CHAPTER EIGHT MARIA'S STORY

 

Ramona

I grew up with my grandmother and for all of my childhood that I can remember just the two of us lived in that little house on the edge of Rio Tinto. She was eighty-five when she died, but I now know that she had been an old woman for many years before that, all the years that I knew her. Why she had moved close to the mines of Rio Tinto is a forgotten mystery, for she had lost interest in her life after the age of twenty-five by her later years, by the time I was mothered by her, when she would relate tales of those early days, constantly.

 

I suppose she brought me up as her mother had brought her up, which was the way she, in turn, had been brought up, maybe by her grandmother. This explains a lot about me, a living anachronism, I sometimes think I was. Many are inspired by the old gipsy way of life, flamenco in the woods, fierce women fighting with knives to win a man, castanets; but for them it is a charming fairy tale, while for me it is laced into the tapestry of my childhood, mixed in with the life of the peasantry, life on the land, again incongruous with my childhood reality among the urban (mining town) poor. Perhaps all these strands were plaited together in me, and if so, they all had one thing in common, nothing to do with the modern world in which we live.

 

Everyone else had family but we did not, and our isolation was probably made worse by my grandmother's interminable, repetitious stories, which grew worse with her disease. The greatest excitement in her life was when Sister Clara would bring sweets for me and we would share them. I think Sister Clara realised this and would leave me double rations. At that time the very idea that I should ever live with Clara was beyond my wildest imagination, but then I suppose that would never have happened if Ramona had not returned from Cambridge. Then, at that time, Ramona and I were so far apart in years - I was fifteen- now we are so close in years, less than three years apart. But much more than the years separated us then: Clara and Ramona descended to us from Mount Olympus. And it was Mount Olympus, compared to the life I had and the little I knew, but I had, of course, no conception of their little village in the Sierra Morena, of Seville, of London.

 

I have no doubt that Clara was motivated by charity and her natural kindness, but I also have no doubt that Clara brought me to live with them to solve the problem of Ramona, the post-Cambridge Ramona, who needed something more in her life than the village school, teaching, had to offer. The development of me and my talents, which I neither knew I had then nor now, was that something. It was like a role reversal from those very first days. I would relate to Ramona the tales from my grandmother, which I knew by heart, and Ramona would write them down as short stories to be read by Clara to Ramona and me in the evenings. Charming, for a couple of months, but then we were rescued by the move to Seville, where I for the first time learned the meaning of the word education, and that is why we moved to London, Ramona and I, just three years later, when she accompanied me "to look after me" as I commenced at London University, where I graduated two years ago. How much of life can be squeezed into a paragraph, a paragraph in which I too ascended to Mount Olympus, by now a fully paid up member of the demigods, looking for promotion.

 

I cannot say it was ever family life to me, but then I suppose that is something neither I nor Ramona have ever really had, in the conventional sense. Anyway, from the age of fourteen it was my interests which lead me on, and I suppose, with time, it is true to say that Ramona and I have become the best of friends. She encourages me in what I do, and I still give her the plots for all her stories. Knowing her as I do, I have never seen her as an artist, but more of a technician: she constructs the stories from the pieces I give her. She knows my point of view and accepts it because she knows it is true. She has taken down, virtually verbatim, whole texts I have spoken on the subject, and I have the suspicion that she may even include part of this in her new book, Ramona, simply to cock a snook at the world, now that she has won the prize.

 

So what is the problem you may wonder, when everything is hunky dory (note how I attempt, often unsuccessfully, to clad my anachronistic being with a modern veneer) and we live in clover?
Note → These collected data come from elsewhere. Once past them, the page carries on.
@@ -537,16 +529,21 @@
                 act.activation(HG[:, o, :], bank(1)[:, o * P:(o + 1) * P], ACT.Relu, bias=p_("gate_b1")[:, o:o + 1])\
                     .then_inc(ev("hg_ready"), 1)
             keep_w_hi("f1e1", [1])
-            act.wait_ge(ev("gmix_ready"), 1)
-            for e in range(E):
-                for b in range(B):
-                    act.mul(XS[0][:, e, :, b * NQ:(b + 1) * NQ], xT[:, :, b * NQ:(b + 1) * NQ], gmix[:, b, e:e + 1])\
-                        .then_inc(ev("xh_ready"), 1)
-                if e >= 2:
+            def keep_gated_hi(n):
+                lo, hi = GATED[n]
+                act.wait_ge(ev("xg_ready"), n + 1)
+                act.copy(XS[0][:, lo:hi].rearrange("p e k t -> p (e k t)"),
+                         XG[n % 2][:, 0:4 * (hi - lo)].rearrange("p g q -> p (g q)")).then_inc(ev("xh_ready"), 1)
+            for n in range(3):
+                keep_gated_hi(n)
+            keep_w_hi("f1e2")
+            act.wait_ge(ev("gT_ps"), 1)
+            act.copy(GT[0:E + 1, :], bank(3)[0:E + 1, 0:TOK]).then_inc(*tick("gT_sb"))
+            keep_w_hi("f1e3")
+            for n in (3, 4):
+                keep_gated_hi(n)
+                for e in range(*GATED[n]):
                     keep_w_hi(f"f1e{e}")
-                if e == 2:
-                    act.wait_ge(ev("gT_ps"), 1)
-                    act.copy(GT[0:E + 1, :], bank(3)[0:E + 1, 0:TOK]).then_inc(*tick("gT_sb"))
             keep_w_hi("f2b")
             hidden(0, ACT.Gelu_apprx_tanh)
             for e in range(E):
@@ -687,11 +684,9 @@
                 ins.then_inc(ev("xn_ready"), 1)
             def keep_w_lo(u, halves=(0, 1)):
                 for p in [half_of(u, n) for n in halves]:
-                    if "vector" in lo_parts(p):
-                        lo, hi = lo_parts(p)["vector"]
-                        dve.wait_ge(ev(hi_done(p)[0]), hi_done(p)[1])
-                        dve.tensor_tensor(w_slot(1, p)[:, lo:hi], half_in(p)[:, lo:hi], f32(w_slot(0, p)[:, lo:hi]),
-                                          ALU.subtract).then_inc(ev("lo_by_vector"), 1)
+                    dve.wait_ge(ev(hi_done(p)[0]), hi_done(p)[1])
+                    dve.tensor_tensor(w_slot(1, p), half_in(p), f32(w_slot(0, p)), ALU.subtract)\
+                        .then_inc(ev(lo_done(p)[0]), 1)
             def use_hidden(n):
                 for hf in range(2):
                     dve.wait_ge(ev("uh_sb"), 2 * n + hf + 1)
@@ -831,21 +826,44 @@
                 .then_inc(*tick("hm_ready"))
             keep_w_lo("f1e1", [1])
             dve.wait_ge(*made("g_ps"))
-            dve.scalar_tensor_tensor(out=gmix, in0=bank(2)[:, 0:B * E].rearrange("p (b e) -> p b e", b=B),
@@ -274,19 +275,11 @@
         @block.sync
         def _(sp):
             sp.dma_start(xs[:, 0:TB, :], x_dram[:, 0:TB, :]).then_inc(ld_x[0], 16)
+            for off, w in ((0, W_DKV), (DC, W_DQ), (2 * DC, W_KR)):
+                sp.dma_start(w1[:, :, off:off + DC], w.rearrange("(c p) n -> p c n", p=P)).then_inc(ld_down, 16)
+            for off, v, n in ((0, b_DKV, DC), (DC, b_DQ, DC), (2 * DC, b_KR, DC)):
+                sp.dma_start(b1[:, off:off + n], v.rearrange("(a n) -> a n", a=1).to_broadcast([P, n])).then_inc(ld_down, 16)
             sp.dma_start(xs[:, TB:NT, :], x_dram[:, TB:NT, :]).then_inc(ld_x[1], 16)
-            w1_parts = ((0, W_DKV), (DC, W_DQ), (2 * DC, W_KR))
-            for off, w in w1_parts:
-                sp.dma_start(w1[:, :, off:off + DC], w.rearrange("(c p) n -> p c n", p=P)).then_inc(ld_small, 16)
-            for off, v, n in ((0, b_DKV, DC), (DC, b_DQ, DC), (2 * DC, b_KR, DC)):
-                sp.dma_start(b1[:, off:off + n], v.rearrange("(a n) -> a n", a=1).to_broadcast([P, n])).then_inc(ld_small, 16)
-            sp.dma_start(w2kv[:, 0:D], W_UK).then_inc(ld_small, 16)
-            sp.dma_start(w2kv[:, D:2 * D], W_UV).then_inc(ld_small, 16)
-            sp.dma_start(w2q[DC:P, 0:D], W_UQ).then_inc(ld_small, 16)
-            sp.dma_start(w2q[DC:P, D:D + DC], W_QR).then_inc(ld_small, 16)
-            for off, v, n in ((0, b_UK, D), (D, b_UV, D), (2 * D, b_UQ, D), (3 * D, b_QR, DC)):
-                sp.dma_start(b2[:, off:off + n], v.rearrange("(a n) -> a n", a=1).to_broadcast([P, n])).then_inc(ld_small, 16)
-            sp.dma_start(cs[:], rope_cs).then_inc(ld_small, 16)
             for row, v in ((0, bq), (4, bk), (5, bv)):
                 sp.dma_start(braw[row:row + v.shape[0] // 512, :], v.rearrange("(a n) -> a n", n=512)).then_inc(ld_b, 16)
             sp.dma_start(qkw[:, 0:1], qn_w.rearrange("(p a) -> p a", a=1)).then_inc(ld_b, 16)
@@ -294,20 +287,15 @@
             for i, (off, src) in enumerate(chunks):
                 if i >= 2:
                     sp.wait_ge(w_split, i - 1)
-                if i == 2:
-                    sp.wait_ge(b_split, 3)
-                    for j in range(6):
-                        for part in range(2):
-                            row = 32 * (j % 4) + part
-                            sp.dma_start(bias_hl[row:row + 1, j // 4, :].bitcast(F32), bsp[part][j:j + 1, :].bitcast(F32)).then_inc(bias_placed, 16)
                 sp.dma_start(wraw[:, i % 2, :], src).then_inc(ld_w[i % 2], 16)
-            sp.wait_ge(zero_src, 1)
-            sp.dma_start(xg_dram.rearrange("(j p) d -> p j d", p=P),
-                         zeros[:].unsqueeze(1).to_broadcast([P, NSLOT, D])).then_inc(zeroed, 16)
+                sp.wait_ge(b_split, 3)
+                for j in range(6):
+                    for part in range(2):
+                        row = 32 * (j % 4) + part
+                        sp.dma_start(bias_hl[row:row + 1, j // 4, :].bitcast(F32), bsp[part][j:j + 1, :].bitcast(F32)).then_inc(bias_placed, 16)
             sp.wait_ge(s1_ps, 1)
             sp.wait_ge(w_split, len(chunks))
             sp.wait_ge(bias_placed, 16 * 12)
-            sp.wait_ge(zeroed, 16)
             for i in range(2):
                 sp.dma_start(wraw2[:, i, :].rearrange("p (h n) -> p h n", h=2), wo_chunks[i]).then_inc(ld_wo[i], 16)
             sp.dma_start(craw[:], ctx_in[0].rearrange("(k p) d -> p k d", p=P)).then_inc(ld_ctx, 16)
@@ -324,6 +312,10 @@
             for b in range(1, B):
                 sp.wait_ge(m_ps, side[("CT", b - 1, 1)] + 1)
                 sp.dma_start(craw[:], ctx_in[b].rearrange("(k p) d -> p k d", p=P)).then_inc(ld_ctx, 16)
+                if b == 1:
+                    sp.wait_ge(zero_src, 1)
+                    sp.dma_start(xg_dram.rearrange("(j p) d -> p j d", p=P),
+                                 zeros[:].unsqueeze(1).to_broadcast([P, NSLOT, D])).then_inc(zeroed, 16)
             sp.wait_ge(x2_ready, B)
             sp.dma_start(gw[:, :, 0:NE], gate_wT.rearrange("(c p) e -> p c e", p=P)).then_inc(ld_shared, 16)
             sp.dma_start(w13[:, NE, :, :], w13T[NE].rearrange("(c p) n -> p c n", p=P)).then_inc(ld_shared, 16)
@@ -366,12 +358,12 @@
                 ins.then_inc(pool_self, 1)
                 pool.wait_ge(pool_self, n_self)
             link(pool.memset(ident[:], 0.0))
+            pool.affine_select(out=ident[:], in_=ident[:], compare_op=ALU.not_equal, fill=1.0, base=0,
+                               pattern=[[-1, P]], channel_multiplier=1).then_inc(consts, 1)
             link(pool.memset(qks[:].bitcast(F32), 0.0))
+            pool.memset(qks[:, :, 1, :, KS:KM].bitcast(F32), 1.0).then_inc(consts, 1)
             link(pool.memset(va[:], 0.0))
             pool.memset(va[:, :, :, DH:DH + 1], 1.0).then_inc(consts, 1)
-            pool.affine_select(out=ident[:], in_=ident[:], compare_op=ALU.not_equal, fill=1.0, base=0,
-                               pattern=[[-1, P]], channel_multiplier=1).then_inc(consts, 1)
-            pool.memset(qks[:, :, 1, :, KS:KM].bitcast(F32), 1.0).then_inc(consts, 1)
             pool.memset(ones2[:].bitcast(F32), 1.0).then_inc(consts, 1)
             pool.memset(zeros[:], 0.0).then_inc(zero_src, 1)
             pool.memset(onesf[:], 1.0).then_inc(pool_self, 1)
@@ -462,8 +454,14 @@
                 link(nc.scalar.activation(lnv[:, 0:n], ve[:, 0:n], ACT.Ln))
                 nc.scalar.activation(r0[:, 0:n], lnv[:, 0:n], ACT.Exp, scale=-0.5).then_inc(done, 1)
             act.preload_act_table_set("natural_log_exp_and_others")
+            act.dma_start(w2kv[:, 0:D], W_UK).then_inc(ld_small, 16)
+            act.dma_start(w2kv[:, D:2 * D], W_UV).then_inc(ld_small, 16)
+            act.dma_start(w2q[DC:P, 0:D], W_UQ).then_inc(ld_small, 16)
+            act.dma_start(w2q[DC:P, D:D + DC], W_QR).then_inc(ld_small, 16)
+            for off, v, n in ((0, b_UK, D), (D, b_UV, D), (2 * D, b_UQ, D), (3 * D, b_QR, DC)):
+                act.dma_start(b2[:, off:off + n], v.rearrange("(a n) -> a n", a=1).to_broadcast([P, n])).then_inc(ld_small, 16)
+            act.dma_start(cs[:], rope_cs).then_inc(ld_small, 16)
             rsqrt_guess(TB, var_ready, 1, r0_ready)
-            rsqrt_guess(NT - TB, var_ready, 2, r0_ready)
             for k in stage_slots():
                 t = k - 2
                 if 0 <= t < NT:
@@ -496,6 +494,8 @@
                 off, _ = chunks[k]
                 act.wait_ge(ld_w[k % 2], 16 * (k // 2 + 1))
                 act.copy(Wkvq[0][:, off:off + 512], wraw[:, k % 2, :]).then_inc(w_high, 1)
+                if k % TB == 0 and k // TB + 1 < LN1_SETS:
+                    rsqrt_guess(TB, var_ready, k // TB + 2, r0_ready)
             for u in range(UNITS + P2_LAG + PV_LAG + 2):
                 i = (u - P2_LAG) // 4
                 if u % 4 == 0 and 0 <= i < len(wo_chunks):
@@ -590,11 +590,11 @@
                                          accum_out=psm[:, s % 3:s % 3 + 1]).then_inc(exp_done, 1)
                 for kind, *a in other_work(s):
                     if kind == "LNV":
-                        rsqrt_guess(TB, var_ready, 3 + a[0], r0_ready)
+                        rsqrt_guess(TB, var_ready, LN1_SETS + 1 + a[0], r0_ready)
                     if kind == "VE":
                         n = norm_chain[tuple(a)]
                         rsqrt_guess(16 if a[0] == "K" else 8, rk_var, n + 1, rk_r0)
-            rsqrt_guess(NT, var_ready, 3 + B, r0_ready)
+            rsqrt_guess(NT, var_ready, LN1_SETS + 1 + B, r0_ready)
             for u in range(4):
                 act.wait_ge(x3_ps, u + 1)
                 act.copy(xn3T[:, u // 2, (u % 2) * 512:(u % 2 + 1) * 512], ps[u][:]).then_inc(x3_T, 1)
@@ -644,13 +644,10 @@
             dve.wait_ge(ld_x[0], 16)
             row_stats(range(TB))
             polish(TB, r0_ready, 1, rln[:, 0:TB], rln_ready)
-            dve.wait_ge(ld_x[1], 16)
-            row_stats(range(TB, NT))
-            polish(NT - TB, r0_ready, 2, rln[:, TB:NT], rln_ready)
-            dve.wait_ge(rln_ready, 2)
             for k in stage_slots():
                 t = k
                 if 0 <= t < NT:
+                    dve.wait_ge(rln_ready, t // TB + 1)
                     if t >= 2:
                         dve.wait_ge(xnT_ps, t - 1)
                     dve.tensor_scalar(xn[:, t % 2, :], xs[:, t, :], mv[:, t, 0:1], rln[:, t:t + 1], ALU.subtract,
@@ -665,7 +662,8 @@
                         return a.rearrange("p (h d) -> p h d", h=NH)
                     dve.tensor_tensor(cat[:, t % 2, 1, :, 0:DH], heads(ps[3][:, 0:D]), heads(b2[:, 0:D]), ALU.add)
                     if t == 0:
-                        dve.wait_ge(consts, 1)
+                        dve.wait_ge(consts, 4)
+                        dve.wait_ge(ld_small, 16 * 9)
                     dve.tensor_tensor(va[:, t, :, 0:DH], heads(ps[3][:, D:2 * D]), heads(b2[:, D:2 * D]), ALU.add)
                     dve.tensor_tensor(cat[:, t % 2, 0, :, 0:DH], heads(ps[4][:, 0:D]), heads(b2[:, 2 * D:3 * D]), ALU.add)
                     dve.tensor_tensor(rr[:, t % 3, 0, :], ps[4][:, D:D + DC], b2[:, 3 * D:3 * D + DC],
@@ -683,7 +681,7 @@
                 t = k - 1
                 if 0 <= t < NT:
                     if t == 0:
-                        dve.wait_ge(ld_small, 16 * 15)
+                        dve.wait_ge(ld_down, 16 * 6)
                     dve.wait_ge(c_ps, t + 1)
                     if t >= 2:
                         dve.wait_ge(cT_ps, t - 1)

I think you may have guessed the problem: Ramona. Why can she not escape this past that has nothing to do with her past life, her present life, or her future? Forget it, Ramona, forget it, and leave them be, as they you, I tell her. What has it got to do with you, with me, with Clara, with anyone? They live in a different soap opera, not in ours, not even in a parallel universe, more distant than that not even tangential, forget! Forget!!! The concept of "forget it", of course, does not necessarily include the inheritance, which I would certainly not advise anyone to forget, if they had the remotest chance of getting their hands on it.

 

Ramona is not an emotional type by any stretch of the imagination. She is, in my view, and I think her own, a bit of a plodder, even if a talented one, although this is disguised by her engaging social manner and exceptional looks. So it was an extraordinary outburst, for her, when she learnt about her natural parents moving back together; Ramona rushing out into the park screaming! You must be joking, but she did; I am the athlete in our household but I could not catch her until she was halfway to Kensington Gardens. Bystanders must have assumed we were training for the Fun Run, but I am not sure what they thought about the hysterical shrieking.

 

And then within a month the real news: they are to have a child. This has had a powerful effect on Ramona that I do not really understand, and I am worried for her. What do I do?

 

***

 

If the scene at the Anchor had led you to believe that both Carmen and Alistair lived in a world dedicated to first impressions, you would not be wrong. Maybe that is why she was a performer, who made her living by creating illusion on stage, in her appearances during a performance, those minutes when she would be on stage, and why she and Caroline used to practise their entries into the cafes of Paris. Maybe that was why Alistair was a professor of literature, for reasons that a professor of literature may be better qualified to answer.

 

Whether it was really a first impression, or came alive later, Carmen saw Maria step through the garden gate of their Cambridgeshire home as a figure from Maria's grandmother's tales, stepping into the clearing from the dark forest to shout her defiance at the soldiers guarding her imprisoned lover. In fact, Maria had come to see Alistair and Carmen with the principal intention of having them invite Ramona to be a godmother when the time came. Maria thought that "inclusion" was the solution for Ramona, but then she had not met Carmen before today.

 

Ramona was never intended to be a book about singers, and certainly not opera singers, but both the real world and fate (if the two are compatible) conspire against the best of intentions. As he drove into the driveway Alistair could hear a familiar female duet echoing across the lawns, but it was unfamiliar in that it contained the familiar voice of Carmen who had no partner for duets.

 

Alistair walked across the lawn from his redbrick garage, shorter than taking the serpentine stone path. The privacy of the house would be afforded in due course by a beech hedge he had planted, but now he could see his neighbours who had stopped their game of croquet to stroll up to the border and listen to the impromptu concert. Alistair walked across to them, a painter and his flamboyant wife, a daughter and son-in-law, both Cambridge academics. Jules, the painter was laughing as he spoke to Alistair.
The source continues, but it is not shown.